Source analysis Closed beta
Most scanners pattern-match within a single file. Rowan builds a call graph for your whole project and follows tainted data from source to sink across imports and function calls — which is where real vulnerabilities actually live. Built specifically for AI infrastructure.
The limitation
An SSRF that spans two files and an async method won’t appear in a single-file regex scan. Rowan follows the full chain and shows exactly where it breaks.
Coverage
Cross-file taint
HTTP params, CLI args, env vars — followed to dangerous sinks across files and function boundaries.
AI/ML sink models
torch.load(), trust_remote_code=True, apply_chat_template() — modelled as distinct attack surfaces.
Model file scanning
Static analysis of checkpoint files, GGUF, SafeTensors, and Keras .h5 before they are loaded.
Reachability-aware SCA
Only surfaces CVEs your code can actually trigger. Unreachable vulnerabilities are suppressed.
Prompt injection
Taint flows into LLM system prompts, RAG contexts, and Jinja2 template rendering.
Framework patterns
Named rules for LangChain, Keras importlib, OmegaConf, ONNX Hub, Gradio, and others.
Architecture
Output
Every finding is scored 0–100% based on source clarity, taint path length, and whether known sanitizers were detected in the path. High-confidence findings are direct exploits. Lower scores identify patterns worth reviewing. Filter to 80%+ to separate signal from noise.
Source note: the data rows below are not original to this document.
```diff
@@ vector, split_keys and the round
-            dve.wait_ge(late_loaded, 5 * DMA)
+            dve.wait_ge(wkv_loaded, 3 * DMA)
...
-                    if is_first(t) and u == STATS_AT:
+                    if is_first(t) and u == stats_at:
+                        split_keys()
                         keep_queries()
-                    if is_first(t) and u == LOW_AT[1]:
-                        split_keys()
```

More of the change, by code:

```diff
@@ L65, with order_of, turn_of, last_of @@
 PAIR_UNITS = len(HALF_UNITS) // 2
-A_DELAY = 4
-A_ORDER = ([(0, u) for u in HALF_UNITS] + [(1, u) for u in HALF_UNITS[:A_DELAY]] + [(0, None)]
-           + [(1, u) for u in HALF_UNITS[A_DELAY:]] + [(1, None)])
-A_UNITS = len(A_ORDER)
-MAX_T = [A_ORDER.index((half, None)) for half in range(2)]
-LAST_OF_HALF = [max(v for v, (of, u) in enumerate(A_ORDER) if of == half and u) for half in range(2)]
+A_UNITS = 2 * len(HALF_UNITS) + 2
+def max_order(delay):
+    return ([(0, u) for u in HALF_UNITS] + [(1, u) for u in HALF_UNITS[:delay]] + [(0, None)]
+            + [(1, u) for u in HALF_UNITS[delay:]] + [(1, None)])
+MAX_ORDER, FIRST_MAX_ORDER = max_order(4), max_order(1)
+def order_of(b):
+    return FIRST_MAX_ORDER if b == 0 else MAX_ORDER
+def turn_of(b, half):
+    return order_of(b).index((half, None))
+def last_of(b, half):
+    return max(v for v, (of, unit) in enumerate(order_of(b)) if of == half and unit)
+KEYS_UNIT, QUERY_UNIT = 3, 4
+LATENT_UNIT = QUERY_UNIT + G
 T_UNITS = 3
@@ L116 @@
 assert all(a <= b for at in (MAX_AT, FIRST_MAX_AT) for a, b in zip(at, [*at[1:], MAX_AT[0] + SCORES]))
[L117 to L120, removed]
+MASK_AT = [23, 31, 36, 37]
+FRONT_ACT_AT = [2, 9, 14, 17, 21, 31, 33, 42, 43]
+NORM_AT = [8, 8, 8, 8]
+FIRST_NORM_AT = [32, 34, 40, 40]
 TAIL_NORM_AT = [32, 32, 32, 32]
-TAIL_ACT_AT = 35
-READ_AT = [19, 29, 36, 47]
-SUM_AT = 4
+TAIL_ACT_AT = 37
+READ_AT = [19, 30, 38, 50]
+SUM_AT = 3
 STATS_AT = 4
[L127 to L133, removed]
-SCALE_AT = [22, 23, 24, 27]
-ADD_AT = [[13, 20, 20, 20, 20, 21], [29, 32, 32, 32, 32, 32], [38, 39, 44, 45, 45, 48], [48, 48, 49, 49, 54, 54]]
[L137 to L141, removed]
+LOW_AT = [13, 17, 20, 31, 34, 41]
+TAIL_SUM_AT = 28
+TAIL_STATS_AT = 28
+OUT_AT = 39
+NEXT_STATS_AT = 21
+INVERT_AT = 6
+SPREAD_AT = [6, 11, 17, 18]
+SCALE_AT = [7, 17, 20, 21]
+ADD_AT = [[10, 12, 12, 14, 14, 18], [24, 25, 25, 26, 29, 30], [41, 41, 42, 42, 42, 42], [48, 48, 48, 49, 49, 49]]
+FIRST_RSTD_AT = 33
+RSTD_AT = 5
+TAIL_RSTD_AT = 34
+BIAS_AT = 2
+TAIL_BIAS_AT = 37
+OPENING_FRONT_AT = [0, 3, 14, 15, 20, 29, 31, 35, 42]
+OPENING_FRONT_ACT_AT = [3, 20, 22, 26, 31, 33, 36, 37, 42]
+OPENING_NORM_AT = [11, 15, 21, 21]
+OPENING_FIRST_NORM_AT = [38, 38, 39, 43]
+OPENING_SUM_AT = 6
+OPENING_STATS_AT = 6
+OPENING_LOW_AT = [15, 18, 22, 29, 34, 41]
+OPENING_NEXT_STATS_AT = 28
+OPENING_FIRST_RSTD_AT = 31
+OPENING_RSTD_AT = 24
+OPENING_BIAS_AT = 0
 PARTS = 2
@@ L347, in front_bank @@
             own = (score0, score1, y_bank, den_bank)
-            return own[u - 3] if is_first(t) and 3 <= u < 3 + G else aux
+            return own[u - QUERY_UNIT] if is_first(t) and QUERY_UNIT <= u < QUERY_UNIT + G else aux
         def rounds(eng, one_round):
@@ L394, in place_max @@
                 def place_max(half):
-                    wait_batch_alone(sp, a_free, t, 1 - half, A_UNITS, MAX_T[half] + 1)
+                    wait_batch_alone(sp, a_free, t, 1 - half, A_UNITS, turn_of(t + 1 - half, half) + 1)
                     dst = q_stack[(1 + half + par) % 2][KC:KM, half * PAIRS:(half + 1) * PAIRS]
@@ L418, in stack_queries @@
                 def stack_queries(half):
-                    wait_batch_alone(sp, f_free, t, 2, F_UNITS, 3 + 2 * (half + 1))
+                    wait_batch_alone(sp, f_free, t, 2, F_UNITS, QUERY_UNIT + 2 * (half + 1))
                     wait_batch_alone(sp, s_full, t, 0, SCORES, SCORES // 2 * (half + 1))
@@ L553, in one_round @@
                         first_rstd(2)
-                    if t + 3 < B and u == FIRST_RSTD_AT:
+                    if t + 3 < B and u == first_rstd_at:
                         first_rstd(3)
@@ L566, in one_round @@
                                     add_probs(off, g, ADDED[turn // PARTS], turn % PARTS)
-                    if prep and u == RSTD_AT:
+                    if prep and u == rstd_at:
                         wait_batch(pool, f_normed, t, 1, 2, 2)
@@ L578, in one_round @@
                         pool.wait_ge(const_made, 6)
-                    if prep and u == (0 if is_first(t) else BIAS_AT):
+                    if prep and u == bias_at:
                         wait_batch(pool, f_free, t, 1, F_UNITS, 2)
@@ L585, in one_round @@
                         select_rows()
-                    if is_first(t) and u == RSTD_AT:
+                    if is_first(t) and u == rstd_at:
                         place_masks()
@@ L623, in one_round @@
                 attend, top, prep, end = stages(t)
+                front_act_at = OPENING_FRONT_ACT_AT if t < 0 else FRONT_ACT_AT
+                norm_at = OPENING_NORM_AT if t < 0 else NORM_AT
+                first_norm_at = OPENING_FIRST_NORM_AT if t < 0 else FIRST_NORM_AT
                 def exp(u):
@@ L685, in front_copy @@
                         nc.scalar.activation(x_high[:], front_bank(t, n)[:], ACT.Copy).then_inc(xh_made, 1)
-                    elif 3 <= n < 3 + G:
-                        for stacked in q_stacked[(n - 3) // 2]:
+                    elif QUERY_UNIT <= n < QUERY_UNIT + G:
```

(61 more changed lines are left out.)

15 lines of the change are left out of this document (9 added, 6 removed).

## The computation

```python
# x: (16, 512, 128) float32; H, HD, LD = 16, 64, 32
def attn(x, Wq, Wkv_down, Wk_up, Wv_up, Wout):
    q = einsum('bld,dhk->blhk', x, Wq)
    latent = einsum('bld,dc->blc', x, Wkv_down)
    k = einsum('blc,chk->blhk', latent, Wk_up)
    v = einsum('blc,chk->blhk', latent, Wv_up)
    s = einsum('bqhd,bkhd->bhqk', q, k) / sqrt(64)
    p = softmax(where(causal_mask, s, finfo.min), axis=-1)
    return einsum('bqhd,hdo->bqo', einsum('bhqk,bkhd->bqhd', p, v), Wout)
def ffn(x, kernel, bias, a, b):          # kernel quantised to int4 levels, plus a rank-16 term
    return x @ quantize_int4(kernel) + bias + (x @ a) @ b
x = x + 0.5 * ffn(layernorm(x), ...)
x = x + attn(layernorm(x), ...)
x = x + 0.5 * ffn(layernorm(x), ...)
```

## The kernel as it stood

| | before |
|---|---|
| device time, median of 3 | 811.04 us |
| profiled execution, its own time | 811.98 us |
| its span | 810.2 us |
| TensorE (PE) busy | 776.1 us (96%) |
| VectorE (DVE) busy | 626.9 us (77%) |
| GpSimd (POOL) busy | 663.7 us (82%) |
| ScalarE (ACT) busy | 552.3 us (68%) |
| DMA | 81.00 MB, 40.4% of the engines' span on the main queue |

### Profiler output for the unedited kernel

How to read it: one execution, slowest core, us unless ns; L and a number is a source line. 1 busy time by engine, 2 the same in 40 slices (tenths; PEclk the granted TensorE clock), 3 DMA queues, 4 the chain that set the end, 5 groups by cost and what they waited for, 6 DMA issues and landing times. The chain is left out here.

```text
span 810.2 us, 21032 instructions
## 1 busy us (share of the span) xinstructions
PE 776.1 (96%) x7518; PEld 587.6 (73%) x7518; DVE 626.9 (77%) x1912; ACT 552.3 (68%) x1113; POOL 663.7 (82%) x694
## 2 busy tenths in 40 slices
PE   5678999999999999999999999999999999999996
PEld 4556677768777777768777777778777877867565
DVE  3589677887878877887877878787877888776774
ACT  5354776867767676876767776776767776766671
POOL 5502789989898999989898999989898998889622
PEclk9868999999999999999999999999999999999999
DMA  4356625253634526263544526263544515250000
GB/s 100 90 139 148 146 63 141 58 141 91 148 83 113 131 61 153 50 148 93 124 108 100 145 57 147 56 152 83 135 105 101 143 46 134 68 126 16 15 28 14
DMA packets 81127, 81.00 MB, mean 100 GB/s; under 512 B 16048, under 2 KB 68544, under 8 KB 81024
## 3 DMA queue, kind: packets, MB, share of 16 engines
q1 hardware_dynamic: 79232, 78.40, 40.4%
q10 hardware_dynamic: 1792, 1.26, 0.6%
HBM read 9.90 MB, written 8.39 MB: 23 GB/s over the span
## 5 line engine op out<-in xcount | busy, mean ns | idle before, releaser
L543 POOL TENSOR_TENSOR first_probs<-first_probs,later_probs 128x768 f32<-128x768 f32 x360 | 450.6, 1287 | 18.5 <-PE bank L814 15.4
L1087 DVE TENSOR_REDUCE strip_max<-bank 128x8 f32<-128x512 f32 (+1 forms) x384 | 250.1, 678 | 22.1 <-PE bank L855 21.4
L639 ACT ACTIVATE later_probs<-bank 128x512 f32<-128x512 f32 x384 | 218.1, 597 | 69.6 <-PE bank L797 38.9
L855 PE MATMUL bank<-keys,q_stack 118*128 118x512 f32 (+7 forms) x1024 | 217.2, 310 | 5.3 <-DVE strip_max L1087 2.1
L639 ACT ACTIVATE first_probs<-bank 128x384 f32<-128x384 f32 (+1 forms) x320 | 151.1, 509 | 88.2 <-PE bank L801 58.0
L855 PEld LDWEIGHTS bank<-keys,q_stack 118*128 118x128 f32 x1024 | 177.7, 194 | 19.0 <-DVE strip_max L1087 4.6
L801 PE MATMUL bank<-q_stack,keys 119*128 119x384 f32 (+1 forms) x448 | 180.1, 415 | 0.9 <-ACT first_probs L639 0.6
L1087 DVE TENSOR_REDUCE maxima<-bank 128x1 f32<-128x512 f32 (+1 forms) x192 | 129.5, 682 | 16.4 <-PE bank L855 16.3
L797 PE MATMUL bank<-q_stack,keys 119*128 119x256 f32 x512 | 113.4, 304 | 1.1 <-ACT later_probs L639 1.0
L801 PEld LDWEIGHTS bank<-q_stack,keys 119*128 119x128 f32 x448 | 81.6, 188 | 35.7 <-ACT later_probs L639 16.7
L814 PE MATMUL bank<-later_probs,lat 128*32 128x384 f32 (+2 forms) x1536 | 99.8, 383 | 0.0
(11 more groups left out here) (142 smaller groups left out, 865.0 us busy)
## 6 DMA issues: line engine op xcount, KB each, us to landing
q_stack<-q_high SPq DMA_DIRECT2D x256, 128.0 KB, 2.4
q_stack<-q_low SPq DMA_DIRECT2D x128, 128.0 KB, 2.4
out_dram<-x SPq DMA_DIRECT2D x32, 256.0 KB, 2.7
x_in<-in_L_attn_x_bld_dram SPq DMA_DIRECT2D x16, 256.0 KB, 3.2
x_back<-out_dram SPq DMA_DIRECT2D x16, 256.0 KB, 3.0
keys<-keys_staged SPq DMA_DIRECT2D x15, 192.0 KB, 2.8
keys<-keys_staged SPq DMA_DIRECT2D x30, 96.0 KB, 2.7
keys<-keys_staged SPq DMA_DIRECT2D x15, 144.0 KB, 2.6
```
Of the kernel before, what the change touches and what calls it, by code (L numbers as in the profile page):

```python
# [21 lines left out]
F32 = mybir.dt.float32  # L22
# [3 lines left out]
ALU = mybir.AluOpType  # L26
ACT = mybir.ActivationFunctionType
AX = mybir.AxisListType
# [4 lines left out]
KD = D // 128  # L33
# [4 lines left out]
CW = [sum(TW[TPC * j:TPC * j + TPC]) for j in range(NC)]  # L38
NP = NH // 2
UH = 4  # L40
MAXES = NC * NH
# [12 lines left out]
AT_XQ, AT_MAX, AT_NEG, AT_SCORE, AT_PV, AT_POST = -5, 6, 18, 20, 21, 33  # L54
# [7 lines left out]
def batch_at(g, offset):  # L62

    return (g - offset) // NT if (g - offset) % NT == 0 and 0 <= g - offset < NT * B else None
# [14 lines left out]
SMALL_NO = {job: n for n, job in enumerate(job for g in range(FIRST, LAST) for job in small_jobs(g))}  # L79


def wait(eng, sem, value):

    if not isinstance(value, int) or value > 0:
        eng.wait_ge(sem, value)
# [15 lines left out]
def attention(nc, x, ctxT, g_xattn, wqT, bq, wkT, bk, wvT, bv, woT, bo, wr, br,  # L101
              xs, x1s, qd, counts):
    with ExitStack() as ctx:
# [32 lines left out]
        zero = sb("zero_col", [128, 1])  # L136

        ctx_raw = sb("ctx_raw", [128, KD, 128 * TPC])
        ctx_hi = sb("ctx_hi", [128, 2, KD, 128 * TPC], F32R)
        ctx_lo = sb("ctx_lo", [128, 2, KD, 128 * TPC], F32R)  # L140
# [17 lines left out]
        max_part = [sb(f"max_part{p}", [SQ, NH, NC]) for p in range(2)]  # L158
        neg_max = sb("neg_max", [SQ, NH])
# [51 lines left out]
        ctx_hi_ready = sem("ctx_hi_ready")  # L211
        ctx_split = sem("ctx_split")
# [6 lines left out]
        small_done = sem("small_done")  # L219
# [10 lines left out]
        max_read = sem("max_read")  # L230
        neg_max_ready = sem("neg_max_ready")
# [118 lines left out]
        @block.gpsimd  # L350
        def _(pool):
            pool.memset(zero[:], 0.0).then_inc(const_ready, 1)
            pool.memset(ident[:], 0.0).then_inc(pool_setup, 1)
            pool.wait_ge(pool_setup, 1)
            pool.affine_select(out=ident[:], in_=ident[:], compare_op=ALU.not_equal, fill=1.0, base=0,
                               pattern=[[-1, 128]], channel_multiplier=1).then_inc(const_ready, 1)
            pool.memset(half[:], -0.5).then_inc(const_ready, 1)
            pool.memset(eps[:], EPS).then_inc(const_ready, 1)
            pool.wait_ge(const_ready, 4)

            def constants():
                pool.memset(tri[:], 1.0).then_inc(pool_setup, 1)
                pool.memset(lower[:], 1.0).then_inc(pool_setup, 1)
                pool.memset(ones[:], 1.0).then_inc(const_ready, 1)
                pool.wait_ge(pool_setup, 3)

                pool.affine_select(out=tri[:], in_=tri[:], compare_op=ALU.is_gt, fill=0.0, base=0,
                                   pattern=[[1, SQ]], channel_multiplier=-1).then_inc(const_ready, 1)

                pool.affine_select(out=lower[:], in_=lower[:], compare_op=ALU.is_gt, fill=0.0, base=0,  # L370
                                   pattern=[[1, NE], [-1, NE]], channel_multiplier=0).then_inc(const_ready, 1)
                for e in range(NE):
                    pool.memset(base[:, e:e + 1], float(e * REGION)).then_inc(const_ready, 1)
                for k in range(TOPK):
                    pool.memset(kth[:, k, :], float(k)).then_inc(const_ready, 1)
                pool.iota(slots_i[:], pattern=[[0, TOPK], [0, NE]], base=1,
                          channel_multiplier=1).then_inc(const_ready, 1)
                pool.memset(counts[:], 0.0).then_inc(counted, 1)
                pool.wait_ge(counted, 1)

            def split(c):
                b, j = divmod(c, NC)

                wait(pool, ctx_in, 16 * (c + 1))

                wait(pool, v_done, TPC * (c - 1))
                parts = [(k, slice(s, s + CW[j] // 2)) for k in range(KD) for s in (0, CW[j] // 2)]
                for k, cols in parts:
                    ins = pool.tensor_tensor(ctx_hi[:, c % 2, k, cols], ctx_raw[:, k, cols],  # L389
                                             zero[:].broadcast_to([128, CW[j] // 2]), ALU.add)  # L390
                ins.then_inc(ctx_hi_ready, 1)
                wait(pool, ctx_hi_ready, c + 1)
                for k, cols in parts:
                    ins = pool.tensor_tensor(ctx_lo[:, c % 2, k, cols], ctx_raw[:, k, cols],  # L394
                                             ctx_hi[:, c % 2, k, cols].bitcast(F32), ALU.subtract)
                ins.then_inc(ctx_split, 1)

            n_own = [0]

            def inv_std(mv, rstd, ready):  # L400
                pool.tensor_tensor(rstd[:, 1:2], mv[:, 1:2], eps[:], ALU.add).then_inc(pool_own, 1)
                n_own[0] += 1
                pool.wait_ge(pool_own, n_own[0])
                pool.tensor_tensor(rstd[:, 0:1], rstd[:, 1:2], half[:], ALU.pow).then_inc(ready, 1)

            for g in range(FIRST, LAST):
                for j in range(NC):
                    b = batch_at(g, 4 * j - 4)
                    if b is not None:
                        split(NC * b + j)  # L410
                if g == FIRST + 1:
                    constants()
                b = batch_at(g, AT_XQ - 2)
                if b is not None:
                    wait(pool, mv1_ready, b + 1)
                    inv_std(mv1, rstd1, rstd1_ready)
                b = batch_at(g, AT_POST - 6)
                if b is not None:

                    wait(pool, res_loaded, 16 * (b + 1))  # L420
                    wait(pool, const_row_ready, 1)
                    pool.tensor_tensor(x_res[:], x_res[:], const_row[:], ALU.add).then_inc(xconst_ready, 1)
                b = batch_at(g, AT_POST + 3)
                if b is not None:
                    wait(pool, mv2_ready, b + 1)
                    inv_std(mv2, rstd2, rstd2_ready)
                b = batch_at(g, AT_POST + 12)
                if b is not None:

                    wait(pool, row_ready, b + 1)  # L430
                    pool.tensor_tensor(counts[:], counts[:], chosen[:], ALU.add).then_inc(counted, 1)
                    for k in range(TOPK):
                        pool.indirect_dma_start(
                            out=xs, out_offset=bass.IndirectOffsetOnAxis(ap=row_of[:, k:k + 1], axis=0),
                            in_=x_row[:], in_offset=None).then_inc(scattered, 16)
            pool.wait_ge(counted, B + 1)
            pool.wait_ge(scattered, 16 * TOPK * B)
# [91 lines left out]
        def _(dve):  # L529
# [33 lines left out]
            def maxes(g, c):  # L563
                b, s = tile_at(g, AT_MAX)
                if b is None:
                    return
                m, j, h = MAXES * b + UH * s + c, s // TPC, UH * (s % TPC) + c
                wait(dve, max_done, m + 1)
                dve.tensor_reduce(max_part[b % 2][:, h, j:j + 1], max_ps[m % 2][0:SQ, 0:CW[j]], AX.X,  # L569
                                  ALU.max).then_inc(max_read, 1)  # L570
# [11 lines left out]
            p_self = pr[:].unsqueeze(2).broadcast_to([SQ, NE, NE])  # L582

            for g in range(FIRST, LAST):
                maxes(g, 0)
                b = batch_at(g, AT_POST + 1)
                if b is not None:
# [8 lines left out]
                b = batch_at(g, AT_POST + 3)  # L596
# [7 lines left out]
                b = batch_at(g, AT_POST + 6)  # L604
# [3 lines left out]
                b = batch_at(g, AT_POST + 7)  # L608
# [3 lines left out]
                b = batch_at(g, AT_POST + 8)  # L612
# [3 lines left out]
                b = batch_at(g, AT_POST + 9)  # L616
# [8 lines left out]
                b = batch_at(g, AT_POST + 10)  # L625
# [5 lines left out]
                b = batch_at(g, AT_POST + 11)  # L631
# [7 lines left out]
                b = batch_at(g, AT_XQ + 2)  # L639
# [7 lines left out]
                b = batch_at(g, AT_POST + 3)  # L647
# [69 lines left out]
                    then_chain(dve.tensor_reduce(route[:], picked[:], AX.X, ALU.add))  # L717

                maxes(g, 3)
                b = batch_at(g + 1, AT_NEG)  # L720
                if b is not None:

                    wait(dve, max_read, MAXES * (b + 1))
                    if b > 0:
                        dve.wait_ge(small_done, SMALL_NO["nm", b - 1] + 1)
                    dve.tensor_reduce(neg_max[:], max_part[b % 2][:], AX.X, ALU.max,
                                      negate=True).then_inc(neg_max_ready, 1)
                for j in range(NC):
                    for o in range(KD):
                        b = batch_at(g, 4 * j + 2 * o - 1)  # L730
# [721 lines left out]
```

| SARIF 2.1 | IDE and GitHub Advanced Security |
| JSON | Programmatic integration |
| HTML | Shareable report |
| CSV | Ticket import |
| CycloneDX AI-BOM | Supply chain attestation |
Setup
Runs locally with no infrastructure required. Also available as a FastAPI web service with project management, triage dashboard, and REST endpoints for CI integration.
Changed-file scanning, PR security gates, and a GitHub Actions template are included. The free Gemini API tier is sufficient for most repositories.